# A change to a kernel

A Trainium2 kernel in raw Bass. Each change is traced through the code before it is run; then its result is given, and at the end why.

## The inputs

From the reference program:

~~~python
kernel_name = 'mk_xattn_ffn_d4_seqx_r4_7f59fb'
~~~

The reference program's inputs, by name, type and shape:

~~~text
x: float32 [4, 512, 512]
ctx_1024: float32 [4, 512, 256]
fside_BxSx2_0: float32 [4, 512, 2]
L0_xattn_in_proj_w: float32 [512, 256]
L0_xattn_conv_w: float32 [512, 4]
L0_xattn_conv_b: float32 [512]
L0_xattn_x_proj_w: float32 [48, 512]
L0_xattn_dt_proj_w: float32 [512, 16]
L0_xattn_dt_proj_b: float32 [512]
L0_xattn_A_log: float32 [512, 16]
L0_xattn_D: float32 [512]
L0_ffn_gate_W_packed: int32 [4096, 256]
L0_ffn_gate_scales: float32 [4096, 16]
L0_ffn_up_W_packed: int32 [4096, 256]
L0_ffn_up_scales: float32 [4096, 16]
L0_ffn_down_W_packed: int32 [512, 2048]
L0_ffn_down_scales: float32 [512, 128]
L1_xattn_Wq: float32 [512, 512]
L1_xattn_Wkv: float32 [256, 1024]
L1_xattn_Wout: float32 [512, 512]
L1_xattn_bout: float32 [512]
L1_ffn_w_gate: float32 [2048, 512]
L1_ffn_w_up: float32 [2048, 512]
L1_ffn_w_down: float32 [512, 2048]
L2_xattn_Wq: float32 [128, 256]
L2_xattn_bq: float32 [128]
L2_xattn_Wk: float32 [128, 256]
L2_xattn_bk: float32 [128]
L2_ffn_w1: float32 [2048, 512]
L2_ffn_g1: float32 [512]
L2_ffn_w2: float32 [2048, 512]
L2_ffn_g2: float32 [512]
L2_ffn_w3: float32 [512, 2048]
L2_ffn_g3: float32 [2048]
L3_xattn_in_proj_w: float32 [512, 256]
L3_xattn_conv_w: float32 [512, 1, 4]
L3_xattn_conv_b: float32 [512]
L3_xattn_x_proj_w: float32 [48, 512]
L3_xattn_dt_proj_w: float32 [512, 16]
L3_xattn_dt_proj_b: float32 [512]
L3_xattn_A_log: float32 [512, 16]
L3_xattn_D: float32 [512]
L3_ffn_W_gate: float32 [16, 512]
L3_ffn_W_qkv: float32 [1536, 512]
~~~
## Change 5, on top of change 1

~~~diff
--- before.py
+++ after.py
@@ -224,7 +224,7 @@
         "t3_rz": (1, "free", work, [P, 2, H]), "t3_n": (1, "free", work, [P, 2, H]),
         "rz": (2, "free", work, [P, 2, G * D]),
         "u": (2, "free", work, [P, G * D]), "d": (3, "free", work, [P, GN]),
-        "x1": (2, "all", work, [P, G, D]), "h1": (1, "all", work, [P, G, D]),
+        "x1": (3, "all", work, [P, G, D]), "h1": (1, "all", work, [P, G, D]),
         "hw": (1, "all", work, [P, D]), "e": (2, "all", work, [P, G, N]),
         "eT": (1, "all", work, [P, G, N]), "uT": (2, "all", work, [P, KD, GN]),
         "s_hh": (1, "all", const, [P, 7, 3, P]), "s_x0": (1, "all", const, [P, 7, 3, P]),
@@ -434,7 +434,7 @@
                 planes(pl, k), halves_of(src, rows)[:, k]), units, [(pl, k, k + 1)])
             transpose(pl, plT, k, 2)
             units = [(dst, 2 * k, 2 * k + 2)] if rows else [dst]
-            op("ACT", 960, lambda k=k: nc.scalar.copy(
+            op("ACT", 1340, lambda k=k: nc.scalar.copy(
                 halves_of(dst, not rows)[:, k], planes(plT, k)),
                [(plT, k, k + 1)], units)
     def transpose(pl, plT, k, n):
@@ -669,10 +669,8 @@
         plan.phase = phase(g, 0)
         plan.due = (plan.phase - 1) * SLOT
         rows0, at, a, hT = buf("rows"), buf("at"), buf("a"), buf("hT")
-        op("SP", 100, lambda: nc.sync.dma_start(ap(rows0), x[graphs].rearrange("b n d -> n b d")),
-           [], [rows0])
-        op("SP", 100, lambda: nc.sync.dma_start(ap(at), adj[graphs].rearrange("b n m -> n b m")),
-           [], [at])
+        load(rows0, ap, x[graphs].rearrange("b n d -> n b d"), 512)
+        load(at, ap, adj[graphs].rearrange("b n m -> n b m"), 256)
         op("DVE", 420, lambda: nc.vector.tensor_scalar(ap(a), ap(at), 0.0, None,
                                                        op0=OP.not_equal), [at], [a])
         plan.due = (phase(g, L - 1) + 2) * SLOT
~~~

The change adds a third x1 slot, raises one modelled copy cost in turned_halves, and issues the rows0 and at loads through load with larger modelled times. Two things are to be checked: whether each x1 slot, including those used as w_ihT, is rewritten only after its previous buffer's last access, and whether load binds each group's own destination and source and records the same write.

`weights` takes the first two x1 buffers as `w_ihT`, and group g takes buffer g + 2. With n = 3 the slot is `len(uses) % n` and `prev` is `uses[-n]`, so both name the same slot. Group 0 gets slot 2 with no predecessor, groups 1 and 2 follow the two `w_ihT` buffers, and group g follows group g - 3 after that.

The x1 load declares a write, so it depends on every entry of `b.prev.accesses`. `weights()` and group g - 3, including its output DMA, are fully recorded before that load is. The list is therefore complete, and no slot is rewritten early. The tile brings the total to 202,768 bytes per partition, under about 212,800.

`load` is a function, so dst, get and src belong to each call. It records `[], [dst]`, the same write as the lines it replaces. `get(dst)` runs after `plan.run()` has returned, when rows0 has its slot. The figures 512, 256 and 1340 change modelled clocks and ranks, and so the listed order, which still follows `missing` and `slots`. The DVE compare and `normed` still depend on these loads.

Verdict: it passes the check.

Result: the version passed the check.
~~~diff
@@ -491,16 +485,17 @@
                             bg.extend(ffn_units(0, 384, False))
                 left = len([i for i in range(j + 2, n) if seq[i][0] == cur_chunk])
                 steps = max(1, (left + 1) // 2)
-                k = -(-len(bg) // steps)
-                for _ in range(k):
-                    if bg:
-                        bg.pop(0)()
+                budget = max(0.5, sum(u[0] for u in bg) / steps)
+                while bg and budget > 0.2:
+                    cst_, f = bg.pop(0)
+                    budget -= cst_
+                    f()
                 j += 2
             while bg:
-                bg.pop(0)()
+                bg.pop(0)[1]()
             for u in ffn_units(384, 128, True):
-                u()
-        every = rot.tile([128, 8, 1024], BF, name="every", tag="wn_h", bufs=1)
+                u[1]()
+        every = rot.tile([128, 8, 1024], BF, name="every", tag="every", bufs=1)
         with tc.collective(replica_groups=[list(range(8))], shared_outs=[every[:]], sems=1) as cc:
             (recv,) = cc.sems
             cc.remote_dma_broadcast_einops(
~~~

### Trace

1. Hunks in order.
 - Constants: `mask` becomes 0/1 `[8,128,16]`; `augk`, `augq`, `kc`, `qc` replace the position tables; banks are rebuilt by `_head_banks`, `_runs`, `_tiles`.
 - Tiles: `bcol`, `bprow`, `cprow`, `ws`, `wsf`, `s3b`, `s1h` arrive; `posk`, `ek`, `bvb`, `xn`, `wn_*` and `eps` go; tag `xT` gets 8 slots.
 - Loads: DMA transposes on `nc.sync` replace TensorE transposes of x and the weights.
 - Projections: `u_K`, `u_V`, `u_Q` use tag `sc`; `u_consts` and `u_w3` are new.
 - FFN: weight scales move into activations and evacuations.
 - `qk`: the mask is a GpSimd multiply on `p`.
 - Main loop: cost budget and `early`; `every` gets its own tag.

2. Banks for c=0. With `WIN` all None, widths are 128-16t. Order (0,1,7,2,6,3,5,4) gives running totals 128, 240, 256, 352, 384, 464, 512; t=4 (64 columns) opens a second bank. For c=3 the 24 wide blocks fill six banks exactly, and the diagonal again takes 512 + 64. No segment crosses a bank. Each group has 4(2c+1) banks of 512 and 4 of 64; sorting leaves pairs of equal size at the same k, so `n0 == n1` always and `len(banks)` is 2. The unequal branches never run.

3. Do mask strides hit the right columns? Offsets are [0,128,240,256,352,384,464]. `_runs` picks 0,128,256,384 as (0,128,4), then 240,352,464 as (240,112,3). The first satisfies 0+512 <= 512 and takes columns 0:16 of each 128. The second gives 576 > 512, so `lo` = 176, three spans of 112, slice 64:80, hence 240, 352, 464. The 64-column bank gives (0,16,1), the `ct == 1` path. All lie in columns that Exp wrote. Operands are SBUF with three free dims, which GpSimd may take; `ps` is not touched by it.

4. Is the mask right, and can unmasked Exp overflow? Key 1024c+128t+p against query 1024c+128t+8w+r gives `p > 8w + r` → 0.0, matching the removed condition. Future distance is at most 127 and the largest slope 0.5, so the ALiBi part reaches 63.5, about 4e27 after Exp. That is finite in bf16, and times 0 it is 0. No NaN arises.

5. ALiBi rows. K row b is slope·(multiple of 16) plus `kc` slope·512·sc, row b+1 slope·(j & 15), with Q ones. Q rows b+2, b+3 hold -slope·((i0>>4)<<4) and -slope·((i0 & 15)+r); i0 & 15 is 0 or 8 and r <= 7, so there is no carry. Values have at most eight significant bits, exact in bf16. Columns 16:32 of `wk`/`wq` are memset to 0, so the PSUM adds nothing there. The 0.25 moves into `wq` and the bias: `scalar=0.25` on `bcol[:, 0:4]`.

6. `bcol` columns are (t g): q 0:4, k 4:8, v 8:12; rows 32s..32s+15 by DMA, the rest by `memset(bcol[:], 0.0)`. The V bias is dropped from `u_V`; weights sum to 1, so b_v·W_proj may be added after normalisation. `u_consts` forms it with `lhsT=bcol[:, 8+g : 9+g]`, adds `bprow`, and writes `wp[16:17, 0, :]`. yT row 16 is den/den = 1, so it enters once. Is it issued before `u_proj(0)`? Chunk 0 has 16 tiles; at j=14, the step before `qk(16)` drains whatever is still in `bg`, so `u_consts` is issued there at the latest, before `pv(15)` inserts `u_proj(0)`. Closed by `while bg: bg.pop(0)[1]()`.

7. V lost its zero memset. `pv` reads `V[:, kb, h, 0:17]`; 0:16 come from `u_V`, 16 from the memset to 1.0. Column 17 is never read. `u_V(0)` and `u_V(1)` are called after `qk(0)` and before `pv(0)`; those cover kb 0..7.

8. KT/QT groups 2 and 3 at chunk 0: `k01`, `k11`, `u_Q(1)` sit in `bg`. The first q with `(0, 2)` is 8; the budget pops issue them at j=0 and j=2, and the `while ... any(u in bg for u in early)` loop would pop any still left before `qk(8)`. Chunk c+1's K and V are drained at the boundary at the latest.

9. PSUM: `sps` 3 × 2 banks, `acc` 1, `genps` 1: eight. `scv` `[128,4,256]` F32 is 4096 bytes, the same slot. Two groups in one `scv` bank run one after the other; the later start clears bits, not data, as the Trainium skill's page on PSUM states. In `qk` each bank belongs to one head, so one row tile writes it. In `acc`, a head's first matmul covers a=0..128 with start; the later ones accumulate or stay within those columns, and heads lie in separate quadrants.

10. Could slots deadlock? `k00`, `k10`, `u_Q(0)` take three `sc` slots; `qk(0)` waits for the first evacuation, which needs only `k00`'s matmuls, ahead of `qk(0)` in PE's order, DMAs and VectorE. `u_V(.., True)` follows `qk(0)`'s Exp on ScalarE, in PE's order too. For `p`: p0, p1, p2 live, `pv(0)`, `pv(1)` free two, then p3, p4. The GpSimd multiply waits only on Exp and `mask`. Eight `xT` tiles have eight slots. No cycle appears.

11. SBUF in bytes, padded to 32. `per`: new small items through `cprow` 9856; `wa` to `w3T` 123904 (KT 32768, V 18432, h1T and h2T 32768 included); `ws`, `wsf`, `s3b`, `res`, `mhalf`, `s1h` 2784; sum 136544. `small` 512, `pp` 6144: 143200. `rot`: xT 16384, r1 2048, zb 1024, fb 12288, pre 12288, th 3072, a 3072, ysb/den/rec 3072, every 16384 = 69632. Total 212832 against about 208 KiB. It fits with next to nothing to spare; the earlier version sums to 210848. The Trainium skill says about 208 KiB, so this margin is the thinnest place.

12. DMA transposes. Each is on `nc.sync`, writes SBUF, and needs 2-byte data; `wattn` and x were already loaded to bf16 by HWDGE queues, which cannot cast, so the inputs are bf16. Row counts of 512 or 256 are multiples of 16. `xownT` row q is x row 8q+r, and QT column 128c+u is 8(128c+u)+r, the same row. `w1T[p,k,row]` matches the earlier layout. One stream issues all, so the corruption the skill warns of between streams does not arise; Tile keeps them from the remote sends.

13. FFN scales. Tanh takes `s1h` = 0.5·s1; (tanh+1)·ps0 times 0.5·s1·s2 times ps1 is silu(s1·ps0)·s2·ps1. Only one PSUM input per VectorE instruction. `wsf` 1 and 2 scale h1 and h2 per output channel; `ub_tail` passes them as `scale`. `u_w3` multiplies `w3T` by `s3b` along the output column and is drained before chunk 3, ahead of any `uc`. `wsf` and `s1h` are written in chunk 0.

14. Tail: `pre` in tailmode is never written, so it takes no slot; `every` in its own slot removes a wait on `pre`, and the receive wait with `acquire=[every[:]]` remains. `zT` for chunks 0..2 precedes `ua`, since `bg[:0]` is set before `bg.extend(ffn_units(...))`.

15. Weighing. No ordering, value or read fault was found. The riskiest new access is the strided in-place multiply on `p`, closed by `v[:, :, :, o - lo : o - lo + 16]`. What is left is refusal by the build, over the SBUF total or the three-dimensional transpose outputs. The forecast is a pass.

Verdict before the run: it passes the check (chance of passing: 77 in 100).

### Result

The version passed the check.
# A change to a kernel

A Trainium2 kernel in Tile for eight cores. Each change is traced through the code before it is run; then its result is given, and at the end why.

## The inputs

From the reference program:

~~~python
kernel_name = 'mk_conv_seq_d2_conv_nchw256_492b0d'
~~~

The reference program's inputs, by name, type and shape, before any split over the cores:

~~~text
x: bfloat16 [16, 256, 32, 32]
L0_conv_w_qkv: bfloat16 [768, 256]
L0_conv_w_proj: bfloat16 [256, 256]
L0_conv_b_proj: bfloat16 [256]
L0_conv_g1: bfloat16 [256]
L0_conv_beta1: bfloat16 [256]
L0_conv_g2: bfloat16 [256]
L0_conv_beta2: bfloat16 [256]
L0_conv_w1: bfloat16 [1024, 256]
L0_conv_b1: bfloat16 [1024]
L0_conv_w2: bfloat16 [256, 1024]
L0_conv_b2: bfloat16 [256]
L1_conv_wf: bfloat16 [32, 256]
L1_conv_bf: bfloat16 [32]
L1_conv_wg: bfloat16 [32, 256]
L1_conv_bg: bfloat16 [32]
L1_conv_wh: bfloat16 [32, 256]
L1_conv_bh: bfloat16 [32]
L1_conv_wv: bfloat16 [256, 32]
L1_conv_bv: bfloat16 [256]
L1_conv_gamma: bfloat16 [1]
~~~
------------------------------------------------
**WORK ORDER**
Extract from the listing above the lines between the line containing "10. Could slots" and the line containing "13. FFN scales.", keeping both of those lines. Output nothing else.

**RESPONSE TO THE TASK**
10. Could slots deadlock? `k00`, `k10`, `u_Q(0)` take three `sc` slots; `qk(0)` waits for the first evacuation, which needs only `k00`'s matmuls, ahead of `qk(0)` in PE's order, DMAs and VectorE. `u_V(.., True)` follows `qk(0)`'s Exp on ScalarE, in PE's order too. For `p`: p0, p1, p2 live, `pv(0)`, `pv(1)` free two, then p3, p4. The GpSimd multiply waits only on Exp and `mask`. Eight `xT` tiles have eight slots. No cycle appears.

11. SBUF in bytes, padded to 32. `per`: new small items through `cprow` 9856; `wa` to `w3T` 123904 (KT 32768, V 18432, h1T and h2T 32768 included); `ws`, `wsf`, `s3b`, `res`, `mhalf`, `s1h` 2784; sum 136544. `small` 512, `pp` 6144: 143200. `rot`: xT 16384, r1 2048, zb 1024, fb 12288, pre 12288, th 3072, a 3072, ysb/den/rec 3072, every 16384 = 69632. Total 212832 against about 208 KiB. It fits with next to nothing to spare; the earlier version sums to 210848. The Trainium skill says about 208 KiB, so this margin is the thinnest place.

12. DMA transposes. Each is on `nc.sync`, writes SBUF, and needs 2-byte data; `wattn` and x were already loaded to bf16 by HWDGE queues, which cannot cast, so the inputs are bf16. Row counts of 512 or 256 are multiples of 16. `xownT` row q is x row 8q+r, and QT column 128c+u is 8(128c+u)+r, the same row. `w1T[p,k,row]` matches the earlier layout. One stream issues all, so the corruption the skill warns of between streams does not arise; Tile keeps them from the remote sends.

13. FFN scales. Tanh takes `s1h` = 0.5·s1; (tanh+1)·ps0 times 0.5·s1·s2 times ps1 is silu(s1·ps0)·s2·ps1. Only one PSUM input per VectorE instruction. `wsf` 1 and 2 scale h1 and h2 per output channel; `ub_tail` passes them as `scale`. `u_w3` multiplies `w3T` by `s3b` along the output column and is drained before chunk 3, ahead of any `uc`. `wsf` and `s1h` are written in chunk 0.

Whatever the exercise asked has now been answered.